Exercise goal:
Please print the records below exactly as they are written.
▽
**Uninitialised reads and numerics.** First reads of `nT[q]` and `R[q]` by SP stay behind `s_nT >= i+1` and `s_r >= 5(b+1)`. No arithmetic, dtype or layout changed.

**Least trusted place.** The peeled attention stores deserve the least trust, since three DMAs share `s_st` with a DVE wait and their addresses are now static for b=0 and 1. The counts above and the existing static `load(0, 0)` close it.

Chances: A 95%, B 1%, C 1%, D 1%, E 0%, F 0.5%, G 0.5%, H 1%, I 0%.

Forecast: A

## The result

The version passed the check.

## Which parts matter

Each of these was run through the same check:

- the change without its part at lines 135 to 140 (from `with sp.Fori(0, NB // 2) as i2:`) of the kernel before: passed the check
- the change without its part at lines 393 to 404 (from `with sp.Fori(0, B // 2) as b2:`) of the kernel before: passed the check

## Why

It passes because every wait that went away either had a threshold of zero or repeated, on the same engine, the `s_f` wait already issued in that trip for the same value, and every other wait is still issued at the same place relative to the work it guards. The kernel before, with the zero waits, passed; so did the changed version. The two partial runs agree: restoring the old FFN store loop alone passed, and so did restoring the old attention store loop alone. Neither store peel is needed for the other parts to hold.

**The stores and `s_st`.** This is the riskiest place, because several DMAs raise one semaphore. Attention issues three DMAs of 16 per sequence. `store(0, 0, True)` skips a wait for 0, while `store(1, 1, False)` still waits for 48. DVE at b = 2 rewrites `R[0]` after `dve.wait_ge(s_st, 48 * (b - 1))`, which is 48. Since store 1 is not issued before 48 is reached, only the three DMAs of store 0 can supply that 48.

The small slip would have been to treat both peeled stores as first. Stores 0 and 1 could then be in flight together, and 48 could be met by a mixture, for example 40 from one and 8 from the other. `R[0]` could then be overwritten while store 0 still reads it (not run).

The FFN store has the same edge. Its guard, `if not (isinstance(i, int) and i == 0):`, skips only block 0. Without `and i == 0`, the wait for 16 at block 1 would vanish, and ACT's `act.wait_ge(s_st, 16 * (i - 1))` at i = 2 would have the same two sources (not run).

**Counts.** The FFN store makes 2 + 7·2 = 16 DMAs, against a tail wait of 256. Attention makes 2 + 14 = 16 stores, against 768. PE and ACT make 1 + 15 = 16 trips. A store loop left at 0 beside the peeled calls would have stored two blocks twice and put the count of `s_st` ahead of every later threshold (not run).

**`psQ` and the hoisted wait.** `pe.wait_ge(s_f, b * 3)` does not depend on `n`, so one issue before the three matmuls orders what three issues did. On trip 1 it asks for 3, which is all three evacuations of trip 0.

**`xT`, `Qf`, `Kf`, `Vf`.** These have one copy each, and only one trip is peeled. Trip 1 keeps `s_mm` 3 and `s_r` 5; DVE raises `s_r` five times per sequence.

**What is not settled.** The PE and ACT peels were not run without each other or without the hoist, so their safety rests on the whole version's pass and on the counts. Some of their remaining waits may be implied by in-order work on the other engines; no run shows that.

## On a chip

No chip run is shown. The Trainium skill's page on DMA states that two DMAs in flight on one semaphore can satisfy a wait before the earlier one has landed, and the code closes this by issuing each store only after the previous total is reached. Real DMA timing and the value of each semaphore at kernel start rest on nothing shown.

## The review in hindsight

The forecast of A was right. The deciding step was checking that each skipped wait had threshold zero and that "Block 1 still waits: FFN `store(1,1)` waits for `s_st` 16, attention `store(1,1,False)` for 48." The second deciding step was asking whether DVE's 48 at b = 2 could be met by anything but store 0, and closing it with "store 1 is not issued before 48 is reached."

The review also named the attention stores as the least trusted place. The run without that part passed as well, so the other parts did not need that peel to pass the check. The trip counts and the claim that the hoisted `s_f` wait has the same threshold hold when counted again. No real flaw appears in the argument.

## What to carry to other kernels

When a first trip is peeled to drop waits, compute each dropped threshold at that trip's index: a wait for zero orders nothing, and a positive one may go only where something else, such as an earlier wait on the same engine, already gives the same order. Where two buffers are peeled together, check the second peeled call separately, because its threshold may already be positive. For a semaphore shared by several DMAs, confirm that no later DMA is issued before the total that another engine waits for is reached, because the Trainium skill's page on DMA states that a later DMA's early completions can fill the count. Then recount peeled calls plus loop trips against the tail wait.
△
Solution below:
**Uninitialised reads and numerics.** First reads of `nT[q]` and `R[q]` by SP stay behind `s_nT >= i+1` and `s_r >= 5(b+1)`. No arithmetic, dtype or layout changed.

**Least trusted place.** The peeled attention stores deserve the least trust, since three DMAs share `s_st` with a DVE wait and their addresses are now static for b=0 and 1. The counts above and the existing static `load(0, 0)` close it.

Chances: A 95%, B 1%, C 1%, D 1%, E 0%, F 0.5%, G 0.5%, H 1%, I 0%.

Forecast: A

## The result

The version passed the check.

## Which parts matter

Each of these was run through the same check:

- the change without its part at lines 135 to 140 (from `with sp.Fori(0, NB // 2) as i2:`) of the kernel before: passed the check
- the change without its part at lines 393 to 404 (from `with sp.Fori(0, B // 2) as b2:`) of the kernel before: passed the check

## Why

It passes because every wait that went away either had a threshold of zero or repeated, on the same engine, the `s_f` wait already issued in that trip for the same value, and every other wait is still issued at the same place relative to the work it guards. The kernel before, with the zero waits, passed; so did the changed version. The two partial runs agree: restoring the old FFN store loop alone passed, and so did restoring the old attention store loop alone. Neither store peel is needed for the other parts to hold.

**The stores and `s_st`.** This is the riskiest place, because several DMAs raise one semaphore. Attention issues three DMAs of 16 per sequence. `store(0, 0, True)` skips a wait for 0, while `store(1, 1, False)` still waits for 48. DVE at b = 2 rewrites `R[0]` after `dve.wait_ge(s_st, 48 * (b - 1))`, which is 48. Since store 1 is not issued before 48 is reached, only the three DMAs of store 0 can supply that 48.

The small slip would have been to treat both peeled stores as first. Stores 0 and 1 could then be in flight together, and 48 could be met by a mixture, for example 40 from one and 8 from the other. `R[0]` could then be overwritten while store 0 still reads it (not run).

The FFN store has the same edge. Its guard, `if not (isinstance(i, int) and i == 0):`, skips only block 0. Without `and i == 0`, the wait for 16 at block 1 would vanish, and ACT's `act.wait_ge(s_st, 16 * (i - 1))` at i = 2 would have the same two sources (not run).

**Counts.** The FFN store makes 2 + 7·2 = 16 DMAs, against a tail wait of 256. Attention makes 2 + 14 = 16 stores, against 768. PE and ACT make 1 + 15 = 16 trips. A store loop left at 0 beside the peeled calls would have stored two blocks twice and put the count of `s_st` ahead of every later threshold (not run).

**`psQ` and the hoisted wait.** `pe.wait_ge(s_f, b * 3)` does not depend on `n`, so one issue before the three matmuls orders what three issues did. On trip 1 it asks for 3, which is all three evacuations of trip 0.

**`xT`, `Qf`, `Kf`, `Vf`.** These have one copy each, and only one trip is peeled. Trip 1 keeps `s_mm` 3 and `s_r` 5; DVE raises `s_r` five times per sequence.

**What is not settled.** The PE and ACT peels were not run without each other or without the hoist, so their safety rests on the whole version's pass and on the counts. Some of their remaining waits may be implied by in-order work on the other engines; no run shows that.

## On a chip

No chip run is shown. The Trainium skill's page on DMA states that two DMAs in flight on one semaphore can satisfy a wait before the earlier one has landed, and the code closes this by issuing each store only after the previous total is reached. Real DMA timing and the value of each semaphore at kernel start rest on nothing shown.

## The review in hindsight

The forecast of A was right. The deciding step was checking that each skipped wait had threshold zero and that "Block 1 still waits: FFN `store(1,1)` waits for `s_st` 16, attention `store(1,1,False)` for 48." The second deciding step was asking whether DVE's 48 at b = 2 could be met by anything but store 0, and closing it with "store 1 is not issued before 48 is reached."

The review also named the attention stores as the least trusted place. The run without that part passed as well, so the other parts did not need that peel to pass the check. The trip counts and the claim that the hoisted `s_f` wait has the same threshold hold when counted again. No real flaw appears in the argument.

## What to carry to other kernels

When a first trip is peeled to drop waits, compute each dropped threshold at that trip's index: a wait for zero orders nothing, and a positive one may go only where something else, such as an earlier wait on the same engine, already gives the same order. Where two buffers are peeled together, check the second peeled call separately, because its threshold may already be positive. For a semaphore shared by several DMAs, confirm that no later DMA is issued before the total that another engine waits for is reached, because the Trainium skill's page on DMA states that a later DMA's early completions can fill the count. Then recount peeled calls plus loop trips against the tail wait.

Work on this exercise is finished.